→ **Work request**: Lines below that include the word "PEld" should each be copied.

Collected data entries:

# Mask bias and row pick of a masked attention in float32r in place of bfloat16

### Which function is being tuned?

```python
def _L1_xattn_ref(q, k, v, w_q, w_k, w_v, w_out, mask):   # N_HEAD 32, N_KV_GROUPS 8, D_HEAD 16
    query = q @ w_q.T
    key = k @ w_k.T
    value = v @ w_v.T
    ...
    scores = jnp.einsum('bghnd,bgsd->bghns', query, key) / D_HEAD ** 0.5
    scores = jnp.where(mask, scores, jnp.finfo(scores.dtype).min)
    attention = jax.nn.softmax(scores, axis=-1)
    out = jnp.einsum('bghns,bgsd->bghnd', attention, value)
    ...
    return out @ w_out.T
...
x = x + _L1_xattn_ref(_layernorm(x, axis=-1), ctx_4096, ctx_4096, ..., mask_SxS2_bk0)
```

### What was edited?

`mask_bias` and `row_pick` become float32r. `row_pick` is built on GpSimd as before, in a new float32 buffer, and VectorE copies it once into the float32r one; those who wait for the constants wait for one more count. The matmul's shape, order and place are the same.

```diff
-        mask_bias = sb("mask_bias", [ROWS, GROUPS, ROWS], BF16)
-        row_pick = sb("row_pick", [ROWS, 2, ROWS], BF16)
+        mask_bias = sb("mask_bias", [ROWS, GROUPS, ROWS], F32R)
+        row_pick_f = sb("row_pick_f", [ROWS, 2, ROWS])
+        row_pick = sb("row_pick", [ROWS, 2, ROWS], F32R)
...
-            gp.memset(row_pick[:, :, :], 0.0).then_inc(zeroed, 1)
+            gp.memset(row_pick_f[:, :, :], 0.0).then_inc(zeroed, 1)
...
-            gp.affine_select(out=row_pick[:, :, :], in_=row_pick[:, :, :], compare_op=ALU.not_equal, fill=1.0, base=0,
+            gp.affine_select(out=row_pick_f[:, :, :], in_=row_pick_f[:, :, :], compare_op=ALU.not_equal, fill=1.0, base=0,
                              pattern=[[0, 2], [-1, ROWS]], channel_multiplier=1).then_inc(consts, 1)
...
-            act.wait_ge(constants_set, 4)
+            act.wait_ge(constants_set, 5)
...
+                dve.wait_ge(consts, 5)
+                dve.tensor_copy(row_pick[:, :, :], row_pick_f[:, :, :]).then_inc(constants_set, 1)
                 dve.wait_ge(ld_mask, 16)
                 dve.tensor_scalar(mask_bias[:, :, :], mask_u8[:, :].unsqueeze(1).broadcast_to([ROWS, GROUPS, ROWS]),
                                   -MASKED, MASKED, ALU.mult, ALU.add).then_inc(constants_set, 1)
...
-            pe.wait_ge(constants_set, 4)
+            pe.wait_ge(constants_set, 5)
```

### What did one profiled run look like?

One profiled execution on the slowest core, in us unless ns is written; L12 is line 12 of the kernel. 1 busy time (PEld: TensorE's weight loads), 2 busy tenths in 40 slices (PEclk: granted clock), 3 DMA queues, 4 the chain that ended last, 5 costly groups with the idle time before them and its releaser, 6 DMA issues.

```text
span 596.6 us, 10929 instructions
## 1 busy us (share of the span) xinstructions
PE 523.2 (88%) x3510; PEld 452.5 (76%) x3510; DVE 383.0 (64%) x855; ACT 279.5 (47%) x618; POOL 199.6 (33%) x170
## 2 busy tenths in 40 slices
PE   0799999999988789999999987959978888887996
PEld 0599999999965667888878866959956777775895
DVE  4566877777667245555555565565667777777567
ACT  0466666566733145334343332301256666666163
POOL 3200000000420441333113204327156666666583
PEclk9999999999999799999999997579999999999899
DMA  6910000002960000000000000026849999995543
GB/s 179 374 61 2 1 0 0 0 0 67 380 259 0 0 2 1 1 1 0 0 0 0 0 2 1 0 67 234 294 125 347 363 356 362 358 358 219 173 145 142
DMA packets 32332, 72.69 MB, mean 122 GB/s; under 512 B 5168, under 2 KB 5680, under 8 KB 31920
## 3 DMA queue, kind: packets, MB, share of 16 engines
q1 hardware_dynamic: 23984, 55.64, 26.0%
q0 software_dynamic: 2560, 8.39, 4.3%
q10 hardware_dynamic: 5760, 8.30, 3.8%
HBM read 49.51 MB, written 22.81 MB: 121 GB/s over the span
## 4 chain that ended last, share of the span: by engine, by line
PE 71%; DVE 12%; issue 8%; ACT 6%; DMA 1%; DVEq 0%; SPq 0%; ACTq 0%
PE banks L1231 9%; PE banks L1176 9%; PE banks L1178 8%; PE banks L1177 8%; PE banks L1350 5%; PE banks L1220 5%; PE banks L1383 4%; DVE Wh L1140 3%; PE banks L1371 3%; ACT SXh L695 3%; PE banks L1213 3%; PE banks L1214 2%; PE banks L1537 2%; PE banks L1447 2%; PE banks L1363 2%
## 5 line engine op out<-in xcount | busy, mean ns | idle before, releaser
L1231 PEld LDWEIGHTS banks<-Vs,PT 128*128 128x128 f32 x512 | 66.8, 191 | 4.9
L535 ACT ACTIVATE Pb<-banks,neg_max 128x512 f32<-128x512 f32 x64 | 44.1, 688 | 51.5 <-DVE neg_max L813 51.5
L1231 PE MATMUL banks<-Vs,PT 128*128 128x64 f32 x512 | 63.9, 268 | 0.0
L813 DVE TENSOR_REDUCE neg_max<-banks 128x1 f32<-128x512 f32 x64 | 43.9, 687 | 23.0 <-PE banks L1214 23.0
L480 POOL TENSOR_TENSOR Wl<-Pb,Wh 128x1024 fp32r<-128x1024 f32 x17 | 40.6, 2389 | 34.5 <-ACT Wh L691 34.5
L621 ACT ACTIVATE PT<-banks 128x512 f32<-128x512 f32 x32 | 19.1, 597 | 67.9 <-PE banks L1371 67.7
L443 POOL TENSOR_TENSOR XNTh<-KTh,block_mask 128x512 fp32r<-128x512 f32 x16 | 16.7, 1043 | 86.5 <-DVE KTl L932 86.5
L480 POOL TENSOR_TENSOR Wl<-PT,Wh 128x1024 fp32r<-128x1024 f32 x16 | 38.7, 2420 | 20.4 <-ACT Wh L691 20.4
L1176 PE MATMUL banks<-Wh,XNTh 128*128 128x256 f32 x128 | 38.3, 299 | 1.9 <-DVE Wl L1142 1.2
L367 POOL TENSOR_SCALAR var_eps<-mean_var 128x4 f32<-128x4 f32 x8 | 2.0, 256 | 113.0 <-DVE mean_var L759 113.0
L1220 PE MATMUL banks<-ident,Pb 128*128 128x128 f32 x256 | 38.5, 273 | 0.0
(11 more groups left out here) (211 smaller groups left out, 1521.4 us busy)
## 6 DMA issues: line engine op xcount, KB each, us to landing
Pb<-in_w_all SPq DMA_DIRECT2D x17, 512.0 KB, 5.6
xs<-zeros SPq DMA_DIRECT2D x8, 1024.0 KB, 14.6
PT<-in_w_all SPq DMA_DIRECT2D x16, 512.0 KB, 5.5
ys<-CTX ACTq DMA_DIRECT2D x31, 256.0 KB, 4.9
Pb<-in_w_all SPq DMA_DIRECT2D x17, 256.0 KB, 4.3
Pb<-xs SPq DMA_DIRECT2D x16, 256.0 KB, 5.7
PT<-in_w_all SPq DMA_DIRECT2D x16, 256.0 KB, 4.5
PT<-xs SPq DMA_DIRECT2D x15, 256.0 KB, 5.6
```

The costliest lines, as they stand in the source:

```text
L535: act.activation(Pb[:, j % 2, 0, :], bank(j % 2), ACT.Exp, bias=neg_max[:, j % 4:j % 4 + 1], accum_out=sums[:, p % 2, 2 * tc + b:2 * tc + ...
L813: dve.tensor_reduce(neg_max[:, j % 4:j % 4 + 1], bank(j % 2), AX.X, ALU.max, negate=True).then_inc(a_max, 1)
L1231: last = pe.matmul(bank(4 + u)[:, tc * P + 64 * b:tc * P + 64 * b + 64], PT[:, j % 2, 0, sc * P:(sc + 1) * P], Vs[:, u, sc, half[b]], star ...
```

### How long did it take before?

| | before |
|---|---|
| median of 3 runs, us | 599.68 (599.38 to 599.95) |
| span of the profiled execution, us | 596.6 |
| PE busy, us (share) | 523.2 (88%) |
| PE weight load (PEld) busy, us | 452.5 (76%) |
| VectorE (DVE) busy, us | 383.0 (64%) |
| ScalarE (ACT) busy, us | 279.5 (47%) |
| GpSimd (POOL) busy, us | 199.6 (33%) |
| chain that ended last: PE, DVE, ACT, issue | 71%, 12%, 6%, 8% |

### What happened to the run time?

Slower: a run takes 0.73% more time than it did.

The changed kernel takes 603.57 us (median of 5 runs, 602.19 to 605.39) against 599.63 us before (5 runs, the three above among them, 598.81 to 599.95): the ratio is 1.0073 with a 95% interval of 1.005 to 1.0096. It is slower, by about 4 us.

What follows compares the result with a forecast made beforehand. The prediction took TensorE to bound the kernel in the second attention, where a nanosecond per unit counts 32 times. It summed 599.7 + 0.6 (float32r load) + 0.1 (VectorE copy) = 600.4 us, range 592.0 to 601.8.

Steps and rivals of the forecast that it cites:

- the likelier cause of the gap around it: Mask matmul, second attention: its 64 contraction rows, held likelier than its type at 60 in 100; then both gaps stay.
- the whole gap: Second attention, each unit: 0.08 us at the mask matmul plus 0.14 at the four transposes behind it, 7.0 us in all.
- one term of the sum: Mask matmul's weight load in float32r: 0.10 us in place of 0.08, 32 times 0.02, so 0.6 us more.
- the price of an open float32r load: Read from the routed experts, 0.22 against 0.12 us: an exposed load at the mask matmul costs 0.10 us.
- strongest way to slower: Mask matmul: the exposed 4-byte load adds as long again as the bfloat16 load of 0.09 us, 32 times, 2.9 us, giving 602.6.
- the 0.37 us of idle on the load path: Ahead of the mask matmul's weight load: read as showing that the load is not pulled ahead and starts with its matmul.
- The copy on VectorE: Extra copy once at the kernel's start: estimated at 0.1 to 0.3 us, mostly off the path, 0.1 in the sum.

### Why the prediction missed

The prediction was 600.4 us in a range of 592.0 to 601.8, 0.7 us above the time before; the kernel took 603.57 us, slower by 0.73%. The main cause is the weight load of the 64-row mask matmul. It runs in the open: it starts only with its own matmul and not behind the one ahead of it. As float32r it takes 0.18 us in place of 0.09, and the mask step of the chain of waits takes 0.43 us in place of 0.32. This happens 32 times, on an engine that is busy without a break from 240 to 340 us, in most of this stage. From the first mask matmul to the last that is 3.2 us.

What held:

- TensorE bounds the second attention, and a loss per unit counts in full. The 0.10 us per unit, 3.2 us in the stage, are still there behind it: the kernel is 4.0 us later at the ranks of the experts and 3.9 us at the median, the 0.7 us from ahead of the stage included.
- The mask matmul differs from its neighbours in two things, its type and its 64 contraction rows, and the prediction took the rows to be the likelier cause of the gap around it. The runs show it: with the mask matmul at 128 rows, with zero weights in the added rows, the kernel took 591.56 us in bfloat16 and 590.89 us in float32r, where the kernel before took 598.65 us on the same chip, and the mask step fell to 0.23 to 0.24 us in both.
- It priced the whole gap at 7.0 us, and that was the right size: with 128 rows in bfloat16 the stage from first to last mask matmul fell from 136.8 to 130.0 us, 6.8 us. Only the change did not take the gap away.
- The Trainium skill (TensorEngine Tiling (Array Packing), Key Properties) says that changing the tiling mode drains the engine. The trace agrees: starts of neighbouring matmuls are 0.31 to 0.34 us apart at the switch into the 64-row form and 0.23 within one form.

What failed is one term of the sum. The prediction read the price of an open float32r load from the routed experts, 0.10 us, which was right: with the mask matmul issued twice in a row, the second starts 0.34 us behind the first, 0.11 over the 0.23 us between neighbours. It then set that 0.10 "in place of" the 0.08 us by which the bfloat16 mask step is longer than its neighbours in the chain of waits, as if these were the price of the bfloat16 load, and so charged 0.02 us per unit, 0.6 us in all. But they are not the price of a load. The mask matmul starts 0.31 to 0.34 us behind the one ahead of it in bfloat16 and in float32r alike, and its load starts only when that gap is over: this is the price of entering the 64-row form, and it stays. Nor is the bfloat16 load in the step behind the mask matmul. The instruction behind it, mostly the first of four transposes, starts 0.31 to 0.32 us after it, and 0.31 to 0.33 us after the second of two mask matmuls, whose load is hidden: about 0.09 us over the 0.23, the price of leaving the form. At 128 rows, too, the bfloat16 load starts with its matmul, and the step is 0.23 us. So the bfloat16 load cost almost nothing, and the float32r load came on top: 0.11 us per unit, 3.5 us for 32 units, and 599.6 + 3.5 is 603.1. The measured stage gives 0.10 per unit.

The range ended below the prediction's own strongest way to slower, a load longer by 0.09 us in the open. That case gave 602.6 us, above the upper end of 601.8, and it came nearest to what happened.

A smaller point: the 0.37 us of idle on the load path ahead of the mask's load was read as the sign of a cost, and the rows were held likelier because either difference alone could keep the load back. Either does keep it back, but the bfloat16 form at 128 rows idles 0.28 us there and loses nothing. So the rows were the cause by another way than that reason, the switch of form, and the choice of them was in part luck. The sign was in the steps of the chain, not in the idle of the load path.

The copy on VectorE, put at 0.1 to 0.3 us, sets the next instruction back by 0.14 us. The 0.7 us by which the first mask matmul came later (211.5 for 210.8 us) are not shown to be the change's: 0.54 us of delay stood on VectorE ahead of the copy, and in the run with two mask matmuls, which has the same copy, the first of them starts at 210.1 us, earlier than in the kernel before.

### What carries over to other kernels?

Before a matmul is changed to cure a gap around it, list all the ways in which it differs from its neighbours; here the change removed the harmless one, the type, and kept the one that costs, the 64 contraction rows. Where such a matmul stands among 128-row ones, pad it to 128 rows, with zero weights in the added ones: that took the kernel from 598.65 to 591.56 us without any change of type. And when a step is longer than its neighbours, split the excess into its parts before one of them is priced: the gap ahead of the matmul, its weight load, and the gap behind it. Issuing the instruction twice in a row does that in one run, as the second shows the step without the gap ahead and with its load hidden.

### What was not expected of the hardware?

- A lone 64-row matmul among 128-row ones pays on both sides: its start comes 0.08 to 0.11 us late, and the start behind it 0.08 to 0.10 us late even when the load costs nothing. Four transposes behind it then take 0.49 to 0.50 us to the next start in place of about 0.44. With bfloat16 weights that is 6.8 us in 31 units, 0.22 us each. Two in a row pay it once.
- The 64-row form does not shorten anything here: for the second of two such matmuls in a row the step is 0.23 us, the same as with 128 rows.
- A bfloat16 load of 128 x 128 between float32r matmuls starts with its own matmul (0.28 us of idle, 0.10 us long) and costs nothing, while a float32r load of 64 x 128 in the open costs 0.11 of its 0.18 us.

→ **Answer section**:
One profiled execution on the slowest core, in us unless ns is written; L12 is line 12 of the kernel. 1 busy time (PEld: TensorE's weight loads), 2 busy tenths in 40 slices (PEclk: granted clock), 3 DMA queues, 4 the chain that ended last, 5 costly groups with the idle time before them and its releaser, 6 DMA issues.
PE 523.2 (88%) x3510; PEld 452.5 (76%) x3510; DVE 383.0 (64%) x855; ACT 279.5 (47%) x618; POOL 199.6 (33%) x170
PEld 0599999999965667888878866959956777775895
L1231 PEld LDWEIGHTS banks<-Vs,PT 128*128 128x128 f32 x512 | 66.8, 191 | 4.9
| PE weight load (PEld) busy, us | 452.5 (76%) |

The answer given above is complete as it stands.